Search code examples
pythonlistsubtraction

How to identify duplicate strings in lists?


I am importing a column with 1280 (so I thought) unique IDs from a DataFrame from a csv-file.

I had planned to put every ID into a dictionary as a key and set '0' as the value. And then put everything into a new DataFrame.

When extracting the column from the DataFrame as a list, I noticed that the number was reduced to 1189 instead of 1280.

I figured, there must be duplicates in the original DataFrame. That would be a surprise since the IDs are supposed to be unique IDs. I could take a shortcut and just use the list for the new DataFrame. However, it is vital that I figure out what's going on and identify duplicates if there are any.

The only problem is, I can't identify any duplicates. I'm at a loss as to what the problem could be.

import pandas as pd
from itertools import cycle

DF0 = pd.read_csv("FILENAME.csv", sep='$', encoding='utf-8-sig')

l_o_0 = ['0']

l_DF0 = list(DF0['Short_ID'])
print('  len of origin object   '+str(len(DF0['Short_ID'])))
print('            l_DF0 is a   '+str(type(l_DF0)))
print('                of len   '+str(len(l_DF0))+'\n')

d_DF0 = dict(zip(DF0['Short_ID'], cycle(l_o_0)))
print('  len of origin object   '+str(len(DF0['Short_ID'])))
print('            d_DF0 is a   '+str(type(d_DF0)))
print('                of len   '+str(len(d_DF0))+'\n')

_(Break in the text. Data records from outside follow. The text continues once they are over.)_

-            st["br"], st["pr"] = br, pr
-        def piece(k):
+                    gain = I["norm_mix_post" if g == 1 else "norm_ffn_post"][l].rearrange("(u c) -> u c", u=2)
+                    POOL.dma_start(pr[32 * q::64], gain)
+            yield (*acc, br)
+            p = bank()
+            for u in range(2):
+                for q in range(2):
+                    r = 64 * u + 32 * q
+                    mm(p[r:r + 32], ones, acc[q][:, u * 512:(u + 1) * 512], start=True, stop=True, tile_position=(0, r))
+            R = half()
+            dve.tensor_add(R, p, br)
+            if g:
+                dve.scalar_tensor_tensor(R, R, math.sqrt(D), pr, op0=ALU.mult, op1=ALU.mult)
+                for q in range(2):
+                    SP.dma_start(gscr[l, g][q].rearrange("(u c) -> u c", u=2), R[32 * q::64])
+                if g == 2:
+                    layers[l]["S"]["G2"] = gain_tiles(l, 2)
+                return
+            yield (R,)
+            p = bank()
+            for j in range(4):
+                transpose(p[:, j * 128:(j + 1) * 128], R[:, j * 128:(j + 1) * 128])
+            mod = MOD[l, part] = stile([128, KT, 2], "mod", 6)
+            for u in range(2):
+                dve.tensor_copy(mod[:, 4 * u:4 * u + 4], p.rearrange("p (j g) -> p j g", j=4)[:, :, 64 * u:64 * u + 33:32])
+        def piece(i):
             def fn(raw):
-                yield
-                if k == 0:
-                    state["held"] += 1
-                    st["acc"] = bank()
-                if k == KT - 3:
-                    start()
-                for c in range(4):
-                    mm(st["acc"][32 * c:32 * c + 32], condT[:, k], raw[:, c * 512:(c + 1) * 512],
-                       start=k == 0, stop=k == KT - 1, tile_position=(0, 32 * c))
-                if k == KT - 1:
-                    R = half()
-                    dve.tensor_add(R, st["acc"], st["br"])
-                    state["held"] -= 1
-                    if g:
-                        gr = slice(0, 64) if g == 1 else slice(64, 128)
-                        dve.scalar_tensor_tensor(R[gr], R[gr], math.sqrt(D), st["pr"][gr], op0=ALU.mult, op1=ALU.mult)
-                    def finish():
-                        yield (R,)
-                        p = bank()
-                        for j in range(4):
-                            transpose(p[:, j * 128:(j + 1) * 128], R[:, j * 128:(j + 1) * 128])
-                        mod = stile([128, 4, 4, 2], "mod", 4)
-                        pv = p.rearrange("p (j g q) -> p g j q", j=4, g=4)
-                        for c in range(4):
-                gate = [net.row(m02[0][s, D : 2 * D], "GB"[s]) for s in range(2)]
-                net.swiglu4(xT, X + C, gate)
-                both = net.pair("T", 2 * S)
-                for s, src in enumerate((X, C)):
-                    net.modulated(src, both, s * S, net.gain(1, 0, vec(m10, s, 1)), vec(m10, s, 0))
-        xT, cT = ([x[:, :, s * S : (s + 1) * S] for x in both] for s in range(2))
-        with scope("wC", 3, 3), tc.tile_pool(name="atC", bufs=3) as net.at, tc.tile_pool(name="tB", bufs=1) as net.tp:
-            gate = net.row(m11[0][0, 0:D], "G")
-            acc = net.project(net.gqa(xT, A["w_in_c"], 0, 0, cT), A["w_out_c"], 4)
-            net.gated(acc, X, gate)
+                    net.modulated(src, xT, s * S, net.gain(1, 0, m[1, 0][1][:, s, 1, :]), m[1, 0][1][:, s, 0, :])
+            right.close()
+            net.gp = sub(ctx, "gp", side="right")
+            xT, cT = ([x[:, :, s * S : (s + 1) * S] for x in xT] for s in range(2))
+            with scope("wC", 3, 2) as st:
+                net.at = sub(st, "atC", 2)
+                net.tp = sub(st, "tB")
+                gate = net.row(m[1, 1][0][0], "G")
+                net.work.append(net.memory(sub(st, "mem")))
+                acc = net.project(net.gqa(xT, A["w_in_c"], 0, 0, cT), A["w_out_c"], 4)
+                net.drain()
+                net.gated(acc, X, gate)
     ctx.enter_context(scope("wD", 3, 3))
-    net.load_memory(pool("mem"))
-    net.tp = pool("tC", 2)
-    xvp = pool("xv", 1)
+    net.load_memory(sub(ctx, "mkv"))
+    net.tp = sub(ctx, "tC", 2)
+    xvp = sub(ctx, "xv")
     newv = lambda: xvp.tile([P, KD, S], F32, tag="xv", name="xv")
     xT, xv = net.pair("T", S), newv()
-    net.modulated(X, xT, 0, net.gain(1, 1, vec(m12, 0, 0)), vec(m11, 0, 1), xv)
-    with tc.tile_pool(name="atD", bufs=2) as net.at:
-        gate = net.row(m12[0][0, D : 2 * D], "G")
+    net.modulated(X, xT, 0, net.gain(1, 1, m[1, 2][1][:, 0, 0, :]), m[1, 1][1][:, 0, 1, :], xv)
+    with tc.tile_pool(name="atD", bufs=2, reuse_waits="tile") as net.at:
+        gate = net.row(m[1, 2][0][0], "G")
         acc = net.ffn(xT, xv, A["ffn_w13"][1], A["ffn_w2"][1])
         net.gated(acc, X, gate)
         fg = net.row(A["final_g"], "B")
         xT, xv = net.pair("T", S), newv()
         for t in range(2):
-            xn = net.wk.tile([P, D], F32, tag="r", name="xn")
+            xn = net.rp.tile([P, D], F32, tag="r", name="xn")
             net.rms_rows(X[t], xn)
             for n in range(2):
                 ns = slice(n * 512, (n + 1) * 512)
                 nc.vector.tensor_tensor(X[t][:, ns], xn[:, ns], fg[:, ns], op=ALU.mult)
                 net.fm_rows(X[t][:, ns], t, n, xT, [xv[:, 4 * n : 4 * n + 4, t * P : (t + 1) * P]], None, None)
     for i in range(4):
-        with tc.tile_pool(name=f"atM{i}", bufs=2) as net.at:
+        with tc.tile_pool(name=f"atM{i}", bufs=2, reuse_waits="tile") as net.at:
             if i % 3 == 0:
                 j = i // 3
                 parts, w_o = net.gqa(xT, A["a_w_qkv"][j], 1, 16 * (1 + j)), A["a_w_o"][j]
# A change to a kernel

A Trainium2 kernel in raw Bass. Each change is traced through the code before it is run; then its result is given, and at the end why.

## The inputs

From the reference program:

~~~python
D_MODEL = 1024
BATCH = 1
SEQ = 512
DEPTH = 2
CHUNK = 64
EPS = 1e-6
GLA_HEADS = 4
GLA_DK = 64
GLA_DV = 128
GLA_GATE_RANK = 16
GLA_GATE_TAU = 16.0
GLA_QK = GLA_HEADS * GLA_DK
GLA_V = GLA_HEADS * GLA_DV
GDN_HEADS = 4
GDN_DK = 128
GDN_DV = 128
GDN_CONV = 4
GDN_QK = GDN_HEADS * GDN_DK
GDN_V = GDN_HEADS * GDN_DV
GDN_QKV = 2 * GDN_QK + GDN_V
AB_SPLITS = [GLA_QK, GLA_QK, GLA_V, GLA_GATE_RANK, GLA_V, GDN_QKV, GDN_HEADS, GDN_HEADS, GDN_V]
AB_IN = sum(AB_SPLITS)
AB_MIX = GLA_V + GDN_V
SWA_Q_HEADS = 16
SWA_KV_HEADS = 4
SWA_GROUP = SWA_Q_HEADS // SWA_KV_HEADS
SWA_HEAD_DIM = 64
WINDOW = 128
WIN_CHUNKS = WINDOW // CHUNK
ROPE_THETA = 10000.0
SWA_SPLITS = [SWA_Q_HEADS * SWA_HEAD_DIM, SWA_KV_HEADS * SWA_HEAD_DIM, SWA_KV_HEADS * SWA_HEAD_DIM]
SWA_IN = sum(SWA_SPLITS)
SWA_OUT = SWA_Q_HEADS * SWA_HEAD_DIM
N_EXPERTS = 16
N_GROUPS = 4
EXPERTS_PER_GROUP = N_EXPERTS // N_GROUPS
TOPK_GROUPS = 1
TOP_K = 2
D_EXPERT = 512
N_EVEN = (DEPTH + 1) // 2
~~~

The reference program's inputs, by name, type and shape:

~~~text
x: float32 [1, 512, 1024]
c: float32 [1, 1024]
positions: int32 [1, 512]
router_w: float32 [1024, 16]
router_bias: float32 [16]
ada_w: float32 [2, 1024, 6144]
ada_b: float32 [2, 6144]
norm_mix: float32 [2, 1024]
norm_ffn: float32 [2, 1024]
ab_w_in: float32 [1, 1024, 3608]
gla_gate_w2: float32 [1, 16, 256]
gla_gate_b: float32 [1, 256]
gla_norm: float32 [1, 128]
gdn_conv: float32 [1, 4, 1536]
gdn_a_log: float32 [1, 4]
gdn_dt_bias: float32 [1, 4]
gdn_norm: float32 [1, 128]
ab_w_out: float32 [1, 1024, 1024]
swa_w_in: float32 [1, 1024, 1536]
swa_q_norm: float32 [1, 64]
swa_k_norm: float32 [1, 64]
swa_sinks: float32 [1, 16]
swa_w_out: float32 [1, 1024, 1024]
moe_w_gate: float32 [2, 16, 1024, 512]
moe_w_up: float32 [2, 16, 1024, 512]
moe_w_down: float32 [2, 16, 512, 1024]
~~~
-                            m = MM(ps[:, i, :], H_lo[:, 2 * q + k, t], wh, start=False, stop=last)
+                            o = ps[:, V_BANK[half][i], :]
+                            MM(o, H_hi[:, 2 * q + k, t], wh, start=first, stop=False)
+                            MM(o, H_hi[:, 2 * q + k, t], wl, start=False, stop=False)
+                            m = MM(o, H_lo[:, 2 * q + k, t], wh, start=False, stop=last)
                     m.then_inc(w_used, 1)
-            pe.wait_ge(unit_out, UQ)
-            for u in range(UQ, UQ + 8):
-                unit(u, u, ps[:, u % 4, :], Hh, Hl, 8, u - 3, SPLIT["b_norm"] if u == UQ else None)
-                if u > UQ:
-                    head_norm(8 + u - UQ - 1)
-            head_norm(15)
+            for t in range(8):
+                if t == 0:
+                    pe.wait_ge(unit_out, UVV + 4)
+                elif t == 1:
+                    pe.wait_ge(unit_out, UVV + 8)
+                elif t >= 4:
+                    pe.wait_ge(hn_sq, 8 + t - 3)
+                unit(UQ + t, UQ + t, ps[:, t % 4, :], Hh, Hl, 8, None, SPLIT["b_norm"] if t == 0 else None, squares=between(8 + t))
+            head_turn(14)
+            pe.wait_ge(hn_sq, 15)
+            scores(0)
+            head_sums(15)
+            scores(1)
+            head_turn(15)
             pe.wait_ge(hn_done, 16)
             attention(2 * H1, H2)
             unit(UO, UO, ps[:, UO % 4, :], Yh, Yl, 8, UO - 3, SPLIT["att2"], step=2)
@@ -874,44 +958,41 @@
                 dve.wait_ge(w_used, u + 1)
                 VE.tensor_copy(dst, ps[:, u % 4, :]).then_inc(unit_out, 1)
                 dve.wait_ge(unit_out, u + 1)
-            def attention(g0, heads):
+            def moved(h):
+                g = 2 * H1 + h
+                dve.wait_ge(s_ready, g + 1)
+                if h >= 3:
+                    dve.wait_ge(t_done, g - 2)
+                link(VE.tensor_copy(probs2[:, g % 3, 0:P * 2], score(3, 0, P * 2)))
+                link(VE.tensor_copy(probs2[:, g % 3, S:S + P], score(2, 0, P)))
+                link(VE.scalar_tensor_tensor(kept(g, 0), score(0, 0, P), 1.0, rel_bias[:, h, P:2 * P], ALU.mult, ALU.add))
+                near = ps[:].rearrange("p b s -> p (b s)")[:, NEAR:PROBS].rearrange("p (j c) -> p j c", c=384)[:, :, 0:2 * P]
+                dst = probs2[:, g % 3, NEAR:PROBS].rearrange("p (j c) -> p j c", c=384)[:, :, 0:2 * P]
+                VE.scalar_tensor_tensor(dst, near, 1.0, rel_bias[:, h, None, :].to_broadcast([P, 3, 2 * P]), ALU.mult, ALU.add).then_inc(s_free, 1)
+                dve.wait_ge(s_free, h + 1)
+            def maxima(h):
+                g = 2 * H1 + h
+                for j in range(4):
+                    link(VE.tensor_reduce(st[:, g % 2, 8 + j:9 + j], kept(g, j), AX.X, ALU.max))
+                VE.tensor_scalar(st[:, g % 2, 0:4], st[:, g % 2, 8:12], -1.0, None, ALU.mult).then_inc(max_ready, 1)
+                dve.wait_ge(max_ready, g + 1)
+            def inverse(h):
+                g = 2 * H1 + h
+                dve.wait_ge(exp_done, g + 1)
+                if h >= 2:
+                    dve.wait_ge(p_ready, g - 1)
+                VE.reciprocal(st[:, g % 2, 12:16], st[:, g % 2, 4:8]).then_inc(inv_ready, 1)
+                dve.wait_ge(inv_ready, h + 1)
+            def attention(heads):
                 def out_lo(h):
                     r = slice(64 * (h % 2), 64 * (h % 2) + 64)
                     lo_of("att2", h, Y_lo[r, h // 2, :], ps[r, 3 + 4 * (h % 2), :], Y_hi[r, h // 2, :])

print('           difference:   '+(str(len(DF0['Short_ID'])-len(d_DF0)))+'\n')

s_DF0 = set(l_DF0)
print('            s_DF0 is a   '+str(type(s_DF0)))
print('             of length   '+str(len(s_DF0))+'\n')

red_l_DF0 = list(s_DF0)
print('        red_l_DF0 is a   '+str(type(red_l_DF0)))
print('             of length   '+str(len(red_l_DF0))+'\n')

l_prob = []
for item in l_DF0:
    if item not in red_l_DF0:
        l_prob.append(item)
print(len(l_prob))

The output is:

  len of origin object   1280
            l_DF0 is a   <class 'list'>
                of len   1280

  len of origin object   1280
            d_DF0 is a   <class 'dict'>
                of len   1189

           difference:   91

            s_DF0 is a   <class 'set'>
             of length   1189

        red_l_DF0 is a   <class 'list'>
             of length   1189

           l_prob is a   <class 'list'>
             of length   0
>>>

I tried the above based on what I found here:
Python list subtraction operation
Either I'm not using tool properly or it's the wrong tool. Any help would be appreciated -- thanks in advance!!


Solution

  • Use pandas' duplicated function:

    duplicated_stuff = DF0[DF0['Short_ID'].duplicated()]
    

    Depending on what you want to see change the keep parameter of duplicated. For your debugging you probably want keep=False.